L’envoyé spécial du président russe a commenté un article de Global Markets Investor selon lequel les prix du pétrole augmentent considérablement malgré la baisse des contrats à terme, soulignant ainsi les tensions sur le marché physique et la crise énergétique persistante.

Envoyé spécial du président russe pour les investissements étrangers et la coopération économique, Kirill Dmitriev, Sergey Karpukhin/TASSKirill Dmitriev, envoyé spécial du président russe pour les investissements étrangers et la coopération économique

L’envoyé spécial du président russe et directeur général du Fonds d’investissement direct russe, Kirill Dmitriev, estime que les prix du pétrole sont maintenus artificiellement en dessous du « seuil psychologique » de 100 dollars le baril.
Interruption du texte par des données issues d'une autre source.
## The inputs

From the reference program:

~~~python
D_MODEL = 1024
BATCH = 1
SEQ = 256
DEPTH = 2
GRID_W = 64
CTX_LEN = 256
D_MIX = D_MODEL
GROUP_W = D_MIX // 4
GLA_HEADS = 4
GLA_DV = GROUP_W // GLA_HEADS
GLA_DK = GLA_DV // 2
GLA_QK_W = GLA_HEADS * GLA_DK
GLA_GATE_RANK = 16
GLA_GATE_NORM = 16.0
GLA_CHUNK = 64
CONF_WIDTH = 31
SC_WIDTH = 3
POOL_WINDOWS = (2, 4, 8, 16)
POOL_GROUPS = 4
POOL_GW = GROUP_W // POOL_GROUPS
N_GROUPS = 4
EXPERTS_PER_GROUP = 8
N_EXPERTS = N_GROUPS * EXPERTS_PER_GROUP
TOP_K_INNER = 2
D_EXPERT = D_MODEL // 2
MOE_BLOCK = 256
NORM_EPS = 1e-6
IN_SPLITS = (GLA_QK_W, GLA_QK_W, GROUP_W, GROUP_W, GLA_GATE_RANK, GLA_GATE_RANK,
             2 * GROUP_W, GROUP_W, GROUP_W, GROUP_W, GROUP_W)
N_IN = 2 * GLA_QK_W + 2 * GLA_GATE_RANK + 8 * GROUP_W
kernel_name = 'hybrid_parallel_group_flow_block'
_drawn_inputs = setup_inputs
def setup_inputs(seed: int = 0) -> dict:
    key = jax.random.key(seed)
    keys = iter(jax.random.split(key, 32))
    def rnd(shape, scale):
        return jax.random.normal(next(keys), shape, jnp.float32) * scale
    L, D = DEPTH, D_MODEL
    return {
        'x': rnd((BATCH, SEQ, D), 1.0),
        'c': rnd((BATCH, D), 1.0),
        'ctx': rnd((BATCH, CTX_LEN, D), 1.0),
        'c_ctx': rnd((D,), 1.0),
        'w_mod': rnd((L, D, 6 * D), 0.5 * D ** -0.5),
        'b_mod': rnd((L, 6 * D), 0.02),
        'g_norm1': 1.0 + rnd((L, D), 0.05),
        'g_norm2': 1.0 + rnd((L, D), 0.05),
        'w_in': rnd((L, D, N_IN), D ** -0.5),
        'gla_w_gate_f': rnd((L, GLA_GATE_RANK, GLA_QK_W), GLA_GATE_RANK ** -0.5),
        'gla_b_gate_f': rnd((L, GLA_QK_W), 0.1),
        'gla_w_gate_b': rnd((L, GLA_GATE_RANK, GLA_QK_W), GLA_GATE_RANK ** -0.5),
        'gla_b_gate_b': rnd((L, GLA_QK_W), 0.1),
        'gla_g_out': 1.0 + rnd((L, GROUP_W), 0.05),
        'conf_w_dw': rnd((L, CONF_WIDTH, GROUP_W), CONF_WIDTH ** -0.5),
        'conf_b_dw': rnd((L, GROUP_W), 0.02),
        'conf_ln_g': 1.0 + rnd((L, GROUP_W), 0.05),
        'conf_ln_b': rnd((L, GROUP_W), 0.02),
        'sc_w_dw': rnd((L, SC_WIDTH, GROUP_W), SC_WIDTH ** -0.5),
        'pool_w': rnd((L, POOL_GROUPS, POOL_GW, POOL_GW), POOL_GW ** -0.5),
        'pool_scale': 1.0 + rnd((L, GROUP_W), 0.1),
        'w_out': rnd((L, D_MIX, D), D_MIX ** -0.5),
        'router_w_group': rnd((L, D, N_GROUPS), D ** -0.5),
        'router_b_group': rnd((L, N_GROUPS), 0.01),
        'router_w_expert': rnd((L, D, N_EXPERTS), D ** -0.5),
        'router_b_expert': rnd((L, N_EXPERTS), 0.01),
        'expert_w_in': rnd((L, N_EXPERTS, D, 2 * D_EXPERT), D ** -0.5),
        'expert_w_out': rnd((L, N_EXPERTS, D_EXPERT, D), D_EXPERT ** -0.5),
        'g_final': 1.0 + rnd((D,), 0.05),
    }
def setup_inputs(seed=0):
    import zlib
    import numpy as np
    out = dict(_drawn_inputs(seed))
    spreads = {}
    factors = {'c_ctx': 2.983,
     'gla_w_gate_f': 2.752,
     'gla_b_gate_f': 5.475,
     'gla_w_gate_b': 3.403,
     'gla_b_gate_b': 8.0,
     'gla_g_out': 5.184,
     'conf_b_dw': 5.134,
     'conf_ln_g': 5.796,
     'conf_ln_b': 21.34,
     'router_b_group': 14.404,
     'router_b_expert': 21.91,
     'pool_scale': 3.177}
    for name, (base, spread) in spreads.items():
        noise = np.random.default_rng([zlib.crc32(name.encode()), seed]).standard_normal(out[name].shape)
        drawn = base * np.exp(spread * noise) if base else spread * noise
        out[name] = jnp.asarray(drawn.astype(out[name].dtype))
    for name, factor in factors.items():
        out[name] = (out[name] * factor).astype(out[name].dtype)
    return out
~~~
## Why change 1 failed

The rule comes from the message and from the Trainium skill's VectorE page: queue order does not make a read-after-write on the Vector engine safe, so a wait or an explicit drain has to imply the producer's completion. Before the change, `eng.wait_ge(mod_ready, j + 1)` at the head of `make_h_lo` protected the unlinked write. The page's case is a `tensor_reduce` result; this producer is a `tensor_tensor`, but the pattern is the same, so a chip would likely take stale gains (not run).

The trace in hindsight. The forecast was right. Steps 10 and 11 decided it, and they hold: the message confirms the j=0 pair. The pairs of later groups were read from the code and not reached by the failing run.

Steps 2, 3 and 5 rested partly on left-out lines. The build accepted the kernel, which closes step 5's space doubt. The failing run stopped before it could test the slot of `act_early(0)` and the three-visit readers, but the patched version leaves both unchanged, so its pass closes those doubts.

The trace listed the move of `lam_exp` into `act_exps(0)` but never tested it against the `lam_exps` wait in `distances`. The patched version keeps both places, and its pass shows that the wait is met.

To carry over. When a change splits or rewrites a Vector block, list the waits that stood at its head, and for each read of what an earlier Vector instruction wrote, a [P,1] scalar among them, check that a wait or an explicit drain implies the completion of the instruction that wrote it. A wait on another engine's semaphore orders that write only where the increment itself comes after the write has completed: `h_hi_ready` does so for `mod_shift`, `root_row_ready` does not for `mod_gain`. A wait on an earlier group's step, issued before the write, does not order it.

« Qui pourrait être suffisamment puissant, motivé et financièrement capable de continuer à vendre des contrats à terme sur le pétrole pour les maintenir artificiellement sous la limite psychologique de 100 dollars le baril, alors que l’écart avec le prix du pétrole physique dépasse les 30 à 40 dollars ? Ou peut-être s’agit-il simplement de la main invisible du marché selon Adam Smith ? », a-t-il écrit sur X.

Dmitriev a commenté un article de Global Markets Investor indiquant que les prix du pétrole augmentent considérablement malgré la baisse des contrats à terme sur le pétrole papier , soulignant ainsi les tensions sur le marché physique et la crise énergétique persistante.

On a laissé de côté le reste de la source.